_WHAT IS EXPECTED:_ Search the records for the word "program" and copy each line in which it appears.

(Items listed in a dataset)

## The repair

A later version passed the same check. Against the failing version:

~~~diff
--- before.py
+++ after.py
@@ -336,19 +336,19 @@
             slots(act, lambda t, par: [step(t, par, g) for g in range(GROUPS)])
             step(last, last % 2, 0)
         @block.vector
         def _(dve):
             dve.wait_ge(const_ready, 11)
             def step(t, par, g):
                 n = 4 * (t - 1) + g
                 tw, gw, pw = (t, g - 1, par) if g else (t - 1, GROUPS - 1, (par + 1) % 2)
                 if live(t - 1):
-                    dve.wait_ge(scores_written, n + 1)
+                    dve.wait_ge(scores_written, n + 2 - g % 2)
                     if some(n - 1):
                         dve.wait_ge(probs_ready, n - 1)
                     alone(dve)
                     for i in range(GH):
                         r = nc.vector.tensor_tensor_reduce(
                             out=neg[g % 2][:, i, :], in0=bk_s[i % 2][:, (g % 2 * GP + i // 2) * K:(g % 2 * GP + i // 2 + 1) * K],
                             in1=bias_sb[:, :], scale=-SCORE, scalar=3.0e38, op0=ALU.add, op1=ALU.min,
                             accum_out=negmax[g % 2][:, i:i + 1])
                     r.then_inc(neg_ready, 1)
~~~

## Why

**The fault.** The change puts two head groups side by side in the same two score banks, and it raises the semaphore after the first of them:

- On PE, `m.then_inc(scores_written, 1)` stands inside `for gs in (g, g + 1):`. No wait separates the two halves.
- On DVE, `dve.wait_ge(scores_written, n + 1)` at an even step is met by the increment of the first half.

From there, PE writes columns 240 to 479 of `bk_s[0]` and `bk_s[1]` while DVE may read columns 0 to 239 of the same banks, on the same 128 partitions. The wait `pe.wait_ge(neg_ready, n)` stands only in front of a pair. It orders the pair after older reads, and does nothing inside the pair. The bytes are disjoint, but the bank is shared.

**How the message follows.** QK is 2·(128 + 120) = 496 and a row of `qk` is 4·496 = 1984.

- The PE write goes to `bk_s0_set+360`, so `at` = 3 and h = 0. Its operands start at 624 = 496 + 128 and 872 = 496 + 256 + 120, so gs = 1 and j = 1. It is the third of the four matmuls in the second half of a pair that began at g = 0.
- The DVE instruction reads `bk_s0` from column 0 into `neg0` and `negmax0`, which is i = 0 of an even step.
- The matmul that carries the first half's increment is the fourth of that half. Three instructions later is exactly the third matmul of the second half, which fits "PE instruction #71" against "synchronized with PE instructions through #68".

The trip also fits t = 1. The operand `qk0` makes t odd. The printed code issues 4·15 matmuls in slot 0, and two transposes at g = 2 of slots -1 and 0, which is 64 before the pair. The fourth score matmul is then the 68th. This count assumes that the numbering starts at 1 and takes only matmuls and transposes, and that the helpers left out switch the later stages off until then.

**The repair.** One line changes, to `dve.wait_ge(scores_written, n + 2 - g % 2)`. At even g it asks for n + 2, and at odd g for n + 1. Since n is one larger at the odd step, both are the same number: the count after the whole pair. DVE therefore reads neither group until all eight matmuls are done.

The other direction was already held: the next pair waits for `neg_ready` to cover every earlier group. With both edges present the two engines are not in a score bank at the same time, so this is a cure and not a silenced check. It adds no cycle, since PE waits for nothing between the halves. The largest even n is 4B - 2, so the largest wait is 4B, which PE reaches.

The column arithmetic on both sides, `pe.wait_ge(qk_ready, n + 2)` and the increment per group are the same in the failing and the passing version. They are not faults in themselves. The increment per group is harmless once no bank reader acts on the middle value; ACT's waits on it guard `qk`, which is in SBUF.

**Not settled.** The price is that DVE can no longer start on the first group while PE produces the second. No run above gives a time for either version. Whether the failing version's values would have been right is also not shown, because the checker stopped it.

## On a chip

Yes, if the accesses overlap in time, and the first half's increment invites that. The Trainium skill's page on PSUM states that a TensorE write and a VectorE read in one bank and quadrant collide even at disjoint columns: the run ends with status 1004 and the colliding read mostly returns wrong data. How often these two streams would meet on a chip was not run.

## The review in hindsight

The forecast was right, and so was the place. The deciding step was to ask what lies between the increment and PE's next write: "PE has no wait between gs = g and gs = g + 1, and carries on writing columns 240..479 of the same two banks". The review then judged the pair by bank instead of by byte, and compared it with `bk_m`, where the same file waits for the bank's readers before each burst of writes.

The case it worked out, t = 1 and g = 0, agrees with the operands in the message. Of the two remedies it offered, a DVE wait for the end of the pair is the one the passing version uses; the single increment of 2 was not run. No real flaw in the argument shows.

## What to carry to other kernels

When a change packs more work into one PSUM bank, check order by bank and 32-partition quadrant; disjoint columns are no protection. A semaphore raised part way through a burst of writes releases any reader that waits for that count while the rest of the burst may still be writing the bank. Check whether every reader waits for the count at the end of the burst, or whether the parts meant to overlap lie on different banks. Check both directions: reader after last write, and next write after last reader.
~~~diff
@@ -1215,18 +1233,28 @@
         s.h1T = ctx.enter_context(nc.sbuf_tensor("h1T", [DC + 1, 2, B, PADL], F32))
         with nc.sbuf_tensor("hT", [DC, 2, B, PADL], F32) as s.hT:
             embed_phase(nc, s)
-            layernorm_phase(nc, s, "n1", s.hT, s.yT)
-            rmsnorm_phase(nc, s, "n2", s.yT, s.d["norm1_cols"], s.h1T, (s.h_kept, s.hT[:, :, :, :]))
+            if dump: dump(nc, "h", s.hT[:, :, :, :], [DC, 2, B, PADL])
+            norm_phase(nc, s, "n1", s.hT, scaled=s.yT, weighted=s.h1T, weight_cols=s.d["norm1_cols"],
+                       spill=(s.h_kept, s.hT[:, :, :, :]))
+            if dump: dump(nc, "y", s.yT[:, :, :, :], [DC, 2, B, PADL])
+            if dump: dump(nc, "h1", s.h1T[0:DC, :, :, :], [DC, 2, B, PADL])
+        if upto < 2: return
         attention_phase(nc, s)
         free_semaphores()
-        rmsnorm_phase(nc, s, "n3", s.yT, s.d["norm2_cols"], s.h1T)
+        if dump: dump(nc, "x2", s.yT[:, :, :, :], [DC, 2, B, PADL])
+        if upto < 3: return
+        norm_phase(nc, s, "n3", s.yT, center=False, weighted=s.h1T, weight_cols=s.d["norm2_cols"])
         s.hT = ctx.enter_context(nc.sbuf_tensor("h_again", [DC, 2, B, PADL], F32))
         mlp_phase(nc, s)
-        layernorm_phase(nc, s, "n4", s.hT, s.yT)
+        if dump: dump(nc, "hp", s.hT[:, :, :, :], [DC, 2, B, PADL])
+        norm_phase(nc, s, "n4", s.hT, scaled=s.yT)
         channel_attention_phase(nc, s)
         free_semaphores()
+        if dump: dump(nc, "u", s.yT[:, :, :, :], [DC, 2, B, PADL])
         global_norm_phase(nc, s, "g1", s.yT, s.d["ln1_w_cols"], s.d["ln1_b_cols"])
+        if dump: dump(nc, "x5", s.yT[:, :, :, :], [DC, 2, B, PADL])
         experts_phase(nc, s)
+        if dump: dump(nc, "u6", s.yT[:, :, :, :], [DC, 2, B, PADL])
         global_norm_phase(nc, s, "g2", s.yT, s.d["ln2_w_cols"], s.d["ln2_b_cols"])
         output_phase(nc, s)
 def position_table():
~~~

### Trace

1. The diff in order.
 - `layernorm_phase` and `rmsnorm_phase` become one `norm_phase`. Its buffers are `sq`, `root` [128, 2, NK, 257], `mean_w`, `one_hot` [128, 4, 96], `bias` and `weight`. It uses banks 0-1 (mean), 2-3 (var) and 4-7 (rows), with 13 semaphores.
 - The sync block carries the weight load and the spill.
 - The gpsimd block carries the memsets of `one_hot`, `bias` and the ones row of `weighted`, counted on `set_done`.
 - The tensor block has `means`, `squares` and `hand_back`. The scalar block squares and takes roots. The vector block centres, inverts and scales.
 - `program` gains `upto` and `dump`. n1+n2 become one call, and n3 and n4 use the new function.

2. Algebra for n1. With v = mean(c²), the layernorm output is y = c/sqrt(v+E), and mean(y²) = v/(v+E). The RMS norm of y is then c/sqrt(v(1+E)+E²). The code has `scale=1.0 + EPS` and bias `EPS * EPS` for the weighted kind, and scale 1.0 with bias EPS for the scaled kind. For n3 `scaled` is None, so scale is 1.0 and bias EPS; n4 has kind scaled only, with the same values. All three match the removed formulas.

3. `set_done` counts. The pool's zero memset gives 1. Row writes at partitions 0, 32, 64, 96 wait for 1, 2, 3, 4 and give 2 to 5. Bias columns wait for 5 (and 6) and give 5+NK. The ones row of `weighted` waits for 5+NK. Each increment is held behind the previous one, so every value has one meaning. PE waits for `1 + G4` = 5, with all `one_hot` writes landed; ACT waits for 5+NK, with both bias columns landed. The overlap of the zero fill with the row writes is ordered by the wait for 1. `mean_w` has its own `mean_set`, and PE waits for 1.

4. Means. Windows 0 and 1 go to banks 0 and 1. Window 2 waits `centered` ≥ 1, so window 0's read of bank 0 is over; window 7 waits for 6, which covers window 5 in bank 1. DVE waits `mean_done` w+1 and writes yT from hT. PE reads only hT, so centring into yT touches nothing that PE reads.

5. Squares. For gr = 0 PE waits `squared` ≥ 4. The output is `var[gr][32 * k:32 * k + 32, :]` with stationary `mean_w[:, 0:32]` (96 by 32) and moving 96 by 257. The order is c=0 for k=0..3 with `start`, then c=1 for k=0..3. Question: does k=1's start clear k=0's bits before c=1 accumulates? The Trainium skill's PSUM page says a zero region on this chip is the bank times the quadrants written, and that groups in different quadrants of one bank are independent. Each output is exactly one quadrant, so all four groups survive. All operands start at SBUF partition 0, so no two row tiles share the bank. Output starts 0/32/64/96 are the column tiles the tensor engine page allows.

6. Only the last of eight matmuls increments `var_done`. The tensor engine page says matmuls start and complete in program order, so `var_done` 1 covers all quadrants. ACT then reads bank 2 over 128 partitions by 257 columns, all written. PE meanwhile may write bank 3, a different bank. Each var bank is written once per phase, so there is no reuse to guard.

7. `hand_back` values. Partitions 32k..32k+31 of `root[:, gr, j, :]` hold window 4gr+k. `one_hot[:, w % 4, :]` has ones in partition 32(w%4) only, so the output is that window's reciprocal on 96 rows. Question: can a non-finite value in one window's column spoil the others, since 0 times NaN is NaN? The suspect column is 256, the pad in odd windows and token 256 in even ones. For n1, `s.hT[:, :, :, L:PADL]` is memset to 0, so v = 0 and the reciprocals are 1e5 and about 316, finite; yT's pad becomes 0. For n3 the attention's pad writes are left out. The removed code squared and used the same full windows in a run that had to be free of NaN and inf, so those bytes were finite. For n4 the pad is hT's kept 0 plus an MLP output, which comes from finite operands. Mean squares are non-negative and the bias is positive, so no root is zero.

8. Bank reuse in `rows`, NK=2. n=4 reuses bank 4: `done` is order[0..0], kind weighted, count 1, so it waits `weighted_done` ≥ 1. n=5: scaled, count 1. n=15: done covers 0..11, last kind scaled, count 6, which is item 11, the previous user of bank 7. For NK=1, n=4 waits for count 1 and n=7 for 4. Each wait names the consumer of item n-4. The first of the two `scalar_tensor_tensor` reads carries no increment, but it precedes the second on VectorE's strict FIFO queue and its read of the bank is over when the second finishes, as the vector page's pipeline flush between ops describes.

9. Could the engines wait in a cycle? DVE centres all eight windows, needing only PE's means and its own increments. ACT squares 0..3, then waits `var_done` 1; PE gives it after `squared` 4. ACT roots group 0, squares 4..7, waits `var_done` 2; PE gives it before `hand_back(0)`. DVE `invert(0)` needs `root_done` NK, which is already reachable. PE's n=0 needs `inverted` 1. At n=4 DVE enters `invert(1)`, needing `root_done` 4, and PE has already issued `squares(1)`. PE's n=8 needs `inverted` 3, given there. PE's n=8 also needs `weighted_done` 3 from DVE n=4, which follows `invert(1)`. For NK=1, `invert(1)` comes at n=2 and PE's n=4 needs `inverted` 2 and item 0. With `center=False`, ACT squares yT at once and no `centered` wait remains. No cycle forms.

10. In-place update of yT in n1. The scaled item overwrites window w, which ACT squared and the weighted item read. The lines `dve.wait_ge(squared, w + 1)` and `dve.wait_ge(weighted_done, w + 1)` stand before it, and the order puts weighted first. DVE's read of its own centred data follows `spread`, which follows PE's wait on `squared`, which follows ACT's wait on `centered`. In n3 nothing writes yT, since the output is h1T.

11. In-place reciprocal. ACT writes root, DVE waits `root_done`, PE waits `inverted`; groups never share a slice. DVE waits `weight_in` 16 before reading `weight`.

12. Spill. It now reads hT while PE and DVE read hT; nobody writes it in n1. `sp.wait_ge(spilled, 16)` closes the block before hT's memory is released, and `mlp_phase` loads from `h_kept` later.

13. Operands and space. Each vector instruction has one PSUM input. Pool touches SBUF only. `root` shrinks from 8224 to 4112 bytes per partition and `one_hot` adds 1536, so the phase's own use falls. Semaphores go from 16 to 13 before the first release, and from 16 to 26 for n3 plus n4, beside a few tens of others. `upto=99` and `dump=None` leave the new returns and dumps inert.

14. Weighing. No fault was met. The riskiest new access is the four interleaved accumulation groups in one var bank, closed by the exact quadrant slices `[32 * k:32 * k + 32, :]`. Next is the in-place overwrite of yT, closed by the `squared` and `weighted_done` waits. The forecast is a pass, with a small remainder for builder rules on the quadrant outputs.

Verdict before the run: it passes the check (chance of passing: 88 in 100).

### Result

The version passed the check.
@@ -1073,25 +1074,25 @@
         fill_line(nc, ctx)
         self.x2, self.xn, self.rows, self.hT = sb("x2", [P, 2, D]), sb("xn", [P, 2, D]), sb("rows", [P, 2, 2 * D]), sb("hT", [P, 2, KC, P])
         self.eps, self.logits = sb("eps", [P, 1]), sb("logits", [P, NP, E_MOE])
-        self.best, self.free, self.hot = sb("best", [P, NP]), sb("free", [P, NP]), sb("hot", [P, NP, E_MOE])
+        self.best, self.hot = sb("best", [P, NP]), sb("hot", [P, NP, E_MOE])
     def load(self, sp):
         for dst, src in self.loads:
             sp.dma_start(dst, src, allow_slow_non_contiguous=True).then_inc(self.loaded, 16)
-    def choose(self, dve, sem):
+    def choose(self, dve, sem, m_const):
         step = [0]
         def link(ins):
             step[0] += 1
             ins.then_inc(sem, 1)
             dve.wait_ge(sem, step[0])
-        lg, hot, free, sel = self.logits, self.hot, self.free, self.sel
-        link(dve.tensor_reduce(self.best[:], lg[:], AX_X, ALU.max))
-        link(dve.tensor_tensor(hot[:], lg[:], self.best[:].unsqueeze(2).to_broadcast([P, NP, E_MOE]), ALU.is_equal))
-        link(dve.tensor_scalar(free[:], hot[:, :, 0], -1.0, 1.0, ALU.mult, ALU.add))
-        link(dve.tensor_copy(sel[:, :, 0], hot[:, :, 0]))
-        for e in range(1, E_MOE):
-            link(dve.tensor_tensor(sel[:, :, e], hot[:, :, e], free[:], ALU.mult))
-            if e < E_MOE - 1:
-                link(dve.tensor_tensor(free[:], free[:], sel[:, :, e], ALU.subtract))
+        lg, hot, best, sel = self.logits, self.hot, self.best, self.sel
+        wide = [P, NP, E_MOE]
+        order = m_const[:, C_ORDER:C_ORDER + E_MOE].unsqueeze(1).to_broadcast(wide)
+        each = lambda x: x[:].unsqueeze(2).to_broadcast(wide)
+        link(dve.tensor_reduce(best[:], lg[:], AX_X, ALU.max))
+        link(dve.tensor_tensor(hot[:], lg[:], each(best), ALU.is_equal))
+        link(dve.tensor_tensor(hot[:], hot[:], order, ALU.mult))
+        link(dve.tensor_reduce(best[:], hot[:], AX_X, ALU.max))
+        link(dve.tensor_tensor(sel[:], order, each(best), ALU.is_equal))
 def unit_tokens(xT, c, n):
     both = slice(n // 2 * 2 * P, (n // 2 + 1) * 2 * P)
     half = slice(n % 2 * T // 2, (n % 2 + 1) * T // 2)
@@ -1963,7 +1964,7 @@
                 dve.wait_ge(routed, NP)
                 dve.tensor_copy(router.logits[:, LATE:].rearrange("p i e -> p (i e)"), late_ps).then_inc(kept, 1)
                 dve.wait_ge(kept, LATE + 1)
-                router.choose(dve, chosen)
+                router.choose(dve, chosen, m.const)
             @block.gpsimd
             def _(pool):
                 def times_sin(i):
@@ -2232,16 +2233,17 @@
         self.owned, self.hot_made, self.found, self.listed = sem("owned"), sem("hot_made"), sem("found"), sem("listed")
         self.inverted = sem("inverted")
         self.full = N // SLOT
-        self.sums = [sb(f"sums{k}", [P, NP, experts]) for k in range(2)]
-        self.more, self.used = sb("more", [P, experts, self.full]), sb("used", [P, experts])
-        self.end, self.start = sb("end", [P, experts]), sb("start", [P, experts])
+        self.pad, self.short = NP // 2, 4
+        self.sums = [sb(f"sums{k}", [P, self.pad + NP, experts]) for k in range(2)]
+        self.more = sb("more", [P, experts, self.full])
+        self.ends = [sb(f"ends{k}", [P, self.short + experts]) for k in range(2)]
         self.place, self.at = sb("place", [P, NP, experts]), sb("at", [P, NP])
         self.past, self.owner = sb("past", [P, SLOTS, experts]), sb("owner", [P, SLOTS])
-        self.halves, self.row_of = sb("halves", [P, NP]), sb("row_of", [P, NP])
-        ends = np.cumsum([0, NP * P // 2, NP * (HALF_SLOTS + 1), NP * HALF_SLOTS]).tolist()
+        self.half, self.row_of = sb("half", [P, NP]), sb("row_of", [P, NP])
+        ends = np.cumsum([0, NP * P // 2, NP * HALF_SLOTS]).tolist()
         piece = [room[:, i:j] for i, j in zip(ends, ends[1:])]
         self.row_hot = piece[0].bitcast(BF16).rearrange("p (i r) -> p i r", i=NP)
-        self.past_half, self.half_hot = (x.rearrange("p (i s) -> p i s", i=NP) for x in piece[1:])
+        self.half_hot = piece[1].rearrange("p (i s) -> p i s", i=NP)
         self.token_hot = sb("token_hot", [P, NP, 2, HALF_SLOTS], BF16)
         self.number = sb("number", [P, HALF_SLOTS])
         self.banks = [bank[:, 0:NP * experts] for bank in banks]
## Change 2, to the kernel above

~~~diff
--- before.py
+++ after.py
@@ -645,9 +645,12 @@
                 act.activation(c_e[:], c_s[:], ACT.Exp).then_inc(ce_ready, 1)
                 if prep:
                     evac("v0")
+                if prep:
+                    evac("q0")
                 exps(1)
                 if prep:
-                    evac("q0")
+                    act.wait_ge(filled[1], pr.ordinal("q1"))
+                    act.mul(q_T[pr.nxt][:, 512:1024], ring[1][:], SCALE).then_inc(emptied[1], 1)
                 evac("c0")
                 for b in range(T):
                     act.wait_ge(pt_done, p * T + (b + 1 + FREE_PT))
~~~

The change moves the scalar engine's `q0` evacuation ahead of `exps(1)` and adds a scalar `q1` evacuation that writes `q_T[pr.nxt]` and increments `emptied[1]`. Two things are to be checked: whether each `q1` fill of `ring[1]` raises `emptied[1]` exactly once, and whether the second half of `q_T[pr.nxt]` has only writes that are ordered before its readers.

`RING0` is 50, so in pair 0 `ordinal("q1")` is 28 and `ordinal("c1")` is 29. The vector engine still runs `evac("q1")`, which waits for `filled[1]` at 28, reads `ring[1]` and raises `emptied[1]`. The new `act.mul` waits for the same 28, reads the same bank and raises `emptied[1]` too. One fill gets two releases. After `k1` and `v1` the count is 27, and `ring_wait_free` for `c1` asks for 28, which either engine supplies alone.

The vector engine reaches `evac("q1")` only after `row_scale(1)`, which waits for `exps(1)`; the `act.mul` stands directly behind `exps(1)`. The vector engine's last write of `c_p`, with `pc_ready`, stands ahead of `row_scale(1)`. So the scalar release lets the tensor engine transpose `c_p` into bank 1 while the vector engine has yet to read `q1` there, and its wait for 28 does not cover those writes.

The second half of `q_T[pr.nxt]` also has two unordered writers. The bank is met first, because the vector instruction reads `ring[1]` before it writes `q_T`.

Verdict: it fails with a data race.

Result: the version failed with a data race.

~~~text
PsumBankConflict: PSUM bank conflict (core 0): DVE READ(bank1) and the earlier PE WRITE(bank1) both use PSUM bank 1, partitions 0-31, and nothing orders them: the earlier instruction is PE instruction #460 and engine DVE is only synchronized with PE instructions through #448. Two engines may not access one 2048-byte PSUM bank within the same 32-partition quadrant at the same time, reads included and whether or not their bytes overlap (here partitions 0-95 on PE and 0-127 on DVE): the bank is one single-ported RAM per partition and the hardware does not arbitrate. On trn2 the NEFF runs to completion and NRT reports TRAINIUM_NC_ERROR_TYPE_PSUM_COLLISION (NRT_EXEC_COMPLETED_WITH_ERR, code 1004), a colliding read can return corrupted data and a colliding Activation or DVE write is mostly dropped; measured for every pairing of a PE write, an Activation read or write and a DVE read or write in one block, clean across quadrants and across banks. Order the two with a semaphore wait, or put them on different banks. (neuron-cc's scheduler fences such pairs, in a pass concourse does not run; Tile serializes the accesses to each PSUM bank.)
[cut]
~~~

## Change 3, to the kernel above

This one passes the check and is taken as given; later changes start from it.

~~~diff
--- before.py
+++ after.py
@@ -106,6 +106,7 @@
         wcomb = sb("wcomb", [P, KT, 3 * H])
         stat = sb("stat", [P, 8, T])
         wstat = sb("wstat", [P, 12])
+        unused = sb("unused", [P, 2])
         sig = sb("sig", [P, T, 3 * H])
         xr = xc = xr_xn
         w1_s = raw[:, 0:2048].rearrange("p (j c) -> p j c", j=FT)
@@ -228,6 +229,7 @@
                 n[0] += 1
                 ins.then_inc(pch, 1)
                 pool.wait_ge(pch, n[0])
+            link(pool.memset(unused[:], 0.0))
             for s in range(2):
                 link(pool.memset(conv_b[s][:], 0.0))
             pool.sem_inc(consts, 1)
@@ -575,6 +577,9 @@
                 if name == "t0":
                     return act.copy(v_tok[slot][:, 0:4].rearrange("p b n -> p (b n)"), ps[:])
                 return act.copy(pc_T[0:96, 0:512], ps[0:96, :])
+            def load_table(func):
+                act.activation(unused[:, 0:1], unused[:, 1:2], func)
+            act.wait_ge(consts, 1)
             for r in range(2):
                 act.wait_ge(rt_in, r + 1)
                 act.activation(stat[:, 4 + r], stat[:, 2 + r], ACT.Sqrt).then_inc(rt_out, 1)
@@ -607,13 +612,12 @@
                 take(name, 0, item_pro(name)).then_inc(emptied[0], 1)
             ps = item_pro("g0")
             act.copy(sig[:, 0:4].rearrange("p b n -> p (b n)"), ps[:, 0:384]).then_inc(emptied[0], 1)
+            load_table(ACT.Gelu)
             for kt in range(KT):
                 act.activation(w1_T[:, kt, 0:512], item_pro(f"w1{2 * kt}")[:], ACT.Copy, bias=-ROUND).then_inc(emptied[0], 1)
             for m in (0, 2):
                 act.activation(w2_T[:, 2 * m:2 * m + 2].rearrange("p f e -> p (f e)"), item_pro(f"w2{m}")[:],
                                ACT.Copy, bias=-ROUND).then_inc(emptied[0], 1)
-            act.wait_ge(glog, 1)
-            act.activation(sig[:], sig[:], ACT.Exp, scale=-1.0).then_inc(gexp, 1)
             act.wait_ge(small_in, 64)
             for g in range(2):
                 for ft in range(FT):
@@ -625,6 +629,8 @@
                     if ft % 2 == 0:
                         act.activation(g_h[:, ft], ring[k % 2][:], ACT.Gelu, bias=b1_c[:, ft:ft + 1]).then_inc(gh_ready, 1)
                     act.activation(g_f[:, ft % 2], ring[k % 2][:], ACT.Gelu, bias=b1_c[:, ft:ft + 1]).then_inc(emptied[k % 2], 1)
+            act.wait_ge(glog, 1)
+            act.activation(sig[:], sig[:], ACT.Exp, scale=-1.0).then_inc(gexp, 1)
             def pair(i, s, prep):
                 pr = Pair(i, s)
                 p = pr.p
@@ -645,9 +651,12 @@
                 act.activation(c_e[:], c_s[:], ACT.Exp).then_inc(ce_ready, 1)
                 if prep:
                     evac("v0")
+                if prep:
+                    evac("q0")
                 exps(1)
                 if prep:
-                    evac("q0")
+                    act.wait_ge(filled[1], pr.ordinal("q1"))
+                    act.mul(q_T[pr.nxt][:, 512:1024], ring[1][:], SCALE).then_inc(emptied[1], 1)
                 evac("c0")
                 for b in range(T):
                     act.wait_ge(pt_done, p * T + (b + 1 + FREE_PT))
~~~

_REPLY TO THE EXERCISE:_
 - `program` gains `upto` and `dump`. n1+n2 become one call, and n3 and n4 use the new function.
6. Only the last of eight matmuls increments `var_done`. The tensor engine page says matmuls start and complete in program order, so `var_done` 1 covers all quadrants. ACT then reads bank 2 over 128 partitions by 257 columns, all written. PE meanwhile may write bank 3, a different bank. Each var bank is written once per phase, so there is no reuse to guard.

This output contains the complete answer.